The physical evidence of the existence of a major American canal running through portions of Indiana and Westmoreland Counties is now almost entirely erased by the ravages of time, weather, and modern industrial development.  However, it is still possible to find short sections of watered canal bed, crumbling culverts which once ducted streams beneath the canal bed, and even portions of ruined locks with some of their beautifully cut stones still in place.  Other sites, which are known to have contained major canal structures, are now only remembered in the pages of old canal company records of preserved in old photographs.

In 1826, it became apparent to Pennsylvanians that a route of commerce must be opened to the west.  The successful completion of the Erie Canal in New York State had already begun to draw commerce away from Philadelphia, and with the proposed construction of the Ohio and Erie Canal, which it was hoped would link the rich agricultural lands of Ohio with the great port of New York City, the Pennsylvania State Legislature was forced to act.  On February 26, 1826, a bill was passed to promote a system of internal improvements establishing an “uninterrupted waterway” from Philadelphia to Pittsburgh.

The Pennsylvania Main Line Canal was never a truly uninterrupted waterway, but by April 15, 1834, it was possible to travel from Philadelphia to Pittsburgh on a canal system combining manmade and natural, land and water sections.  Passengers and freight moved by steam train from Philadelphia to the Susquehanna River at Columbia where they were lowered to the canal basis by means of an inclined plane railroad powered by stationary steam engines.  From this point to Hollidaysburg, the canal travelers rode in canal boats pulled by mules, along the Susquehanna River to the Juniata River, and then along the Juniata to Hollidaysburg.  At the Hollidaysburg canal boat basin, the canal boats were floated onto railroad flatcars, and hauled up and over the Allegheny Mountains by means of an inclined plane railroad powered by stationary steam engines.  This series of ten planes was known as the Allegheny Portage Railroad.  It began at Hollidaysburg and ended in the Johnstown canal boats were floated again in the canal, and pulled in canal and slackwater pools[1] following the banks of the Conemaugh, Kiskiminetas, and Allegheny Rivers to Pittsburgh.
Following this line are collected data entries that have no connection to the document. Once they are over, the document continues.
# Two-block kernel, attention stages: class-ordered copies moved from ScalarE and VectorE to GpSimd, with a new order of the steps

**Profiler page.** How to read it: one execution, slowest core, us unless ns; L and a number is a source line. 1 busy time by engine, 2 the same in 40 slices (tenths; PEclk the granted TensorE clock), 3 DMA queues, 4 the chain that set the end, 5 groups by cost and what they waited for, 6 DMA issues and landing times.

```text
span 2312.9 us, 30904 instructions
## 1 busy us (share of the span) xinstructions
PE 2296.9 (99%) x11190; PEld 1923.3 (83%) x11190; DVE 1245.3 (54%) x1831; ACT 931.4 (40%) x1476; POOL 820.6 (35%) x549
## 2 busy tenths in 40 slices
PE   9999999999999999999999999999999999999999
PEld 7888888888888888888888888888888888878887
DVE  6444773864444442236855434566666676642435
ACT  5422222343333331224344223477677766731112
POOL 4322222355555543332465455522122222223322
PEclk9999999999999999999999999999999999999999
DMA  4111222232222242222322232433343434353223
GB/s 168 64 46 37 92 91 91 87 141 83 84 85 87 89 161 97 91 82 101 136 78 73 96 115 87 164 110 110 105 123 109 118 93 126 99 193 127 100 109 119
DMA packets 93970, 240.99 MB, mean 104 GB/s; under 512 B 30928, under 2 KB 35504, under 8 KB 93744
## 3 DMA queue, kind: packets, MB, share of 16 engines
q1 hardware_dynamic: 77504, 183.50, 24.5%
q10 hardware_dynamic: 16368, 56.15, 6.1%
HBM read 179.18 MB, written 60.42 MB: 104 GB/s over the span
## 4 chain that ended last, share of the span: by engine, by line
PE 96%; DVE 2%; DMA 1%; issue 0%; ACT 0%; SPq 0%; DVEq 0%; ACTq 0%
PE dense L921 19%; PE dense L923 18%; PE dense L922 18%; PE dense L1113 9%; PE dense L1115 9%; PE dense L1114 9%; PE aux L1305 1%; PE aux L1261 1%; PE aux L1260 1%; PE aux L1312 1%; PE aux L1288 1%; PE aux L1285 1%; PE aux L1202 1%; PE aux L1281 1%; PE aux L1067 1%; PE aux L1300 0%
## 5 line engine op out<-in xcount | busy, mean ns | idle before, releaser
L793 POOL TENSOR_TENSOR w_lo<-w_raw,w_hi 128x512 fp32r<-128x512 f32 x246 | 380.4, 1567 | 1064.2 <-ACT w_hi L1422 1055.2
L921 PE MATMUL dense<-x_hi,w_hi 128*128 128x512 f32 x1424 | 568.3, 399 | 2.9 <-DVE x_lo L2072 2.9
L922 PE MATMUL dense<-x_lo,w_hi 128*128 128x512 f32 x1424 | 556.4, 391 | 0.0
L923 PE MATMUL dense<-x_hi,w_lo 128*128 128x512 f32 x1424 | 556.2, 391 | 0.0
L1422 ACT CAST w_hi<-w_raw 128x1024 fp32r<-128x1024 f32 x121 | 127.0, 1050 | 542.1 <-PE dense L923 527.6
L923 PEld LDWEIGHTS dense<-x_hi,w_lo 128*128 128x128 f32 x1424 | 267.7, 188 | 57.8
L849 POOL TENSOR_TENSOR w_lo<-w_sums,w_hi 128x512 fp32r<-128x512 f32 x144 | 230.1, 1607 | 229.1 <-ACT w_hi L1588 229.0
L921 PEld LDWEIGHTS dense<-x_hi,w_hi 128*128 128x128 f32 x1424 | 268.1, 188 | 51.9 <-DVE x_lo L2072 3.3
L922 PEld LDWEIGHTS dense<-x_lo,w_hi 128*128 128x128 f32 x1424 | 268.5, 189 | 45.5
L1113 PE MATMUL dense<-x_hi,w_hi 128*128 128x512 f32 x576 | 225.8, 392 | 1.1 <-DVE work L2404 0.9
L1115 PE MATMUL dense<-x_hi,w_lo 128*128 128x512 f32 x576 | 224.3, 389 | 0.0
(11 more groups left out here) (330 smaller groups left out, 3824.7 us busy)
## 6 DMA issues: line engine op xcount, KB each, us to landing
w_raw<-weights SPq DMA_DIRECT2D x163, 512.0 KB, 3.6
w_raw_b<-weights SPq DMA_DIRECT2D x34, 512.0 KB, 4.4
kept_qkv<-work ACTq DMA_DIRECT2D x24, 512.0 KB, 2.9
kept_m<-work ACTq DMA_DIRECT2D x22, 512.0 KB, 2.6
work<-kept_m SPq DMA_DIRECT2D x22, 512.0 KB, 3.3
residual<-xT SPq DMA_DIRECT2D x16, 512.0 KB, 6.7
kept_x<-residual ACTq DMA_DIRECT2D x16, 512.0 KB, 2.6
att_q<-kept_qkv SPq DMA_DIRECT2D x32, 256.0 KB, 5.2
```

The completion of this internal improvement in a period of eight years was astounding feat.  Consider first its length: 395.19 miles.  Then ponder the problems of crossing rivers, streams, and mountains before the age of dynamite and gigantic earth movers.  Rivers and streams were crossed by means of troughs of water called aqueducts.  Mountains and steep hills were crossed by using inclined plane railroads powered by stationary steam engines which pulled the canal boats up and over these obstacles.  More gradual increases in land elevation were overcome by means of lift locks which raised or lowered canal boats from eight to twelve feet.  And finally, consider the tremendous effort required to dig a ditch over 250 miles long, five feet deep, forty feet wide at the top and twenty-seven feet wide at the bottom.  Consider also that this was done with only pick and shovel and black powder and mules, and it can be seen what a tremendous feat of engineering and pure physical effort the Pennsylvania Main Line Canal really was.  With this improvement in transportation, it was actually possible in 1841 to depart Philadelphia at 7:30 a.m. and arrive in Pittsburgh at 9:30 a.m. seven days later.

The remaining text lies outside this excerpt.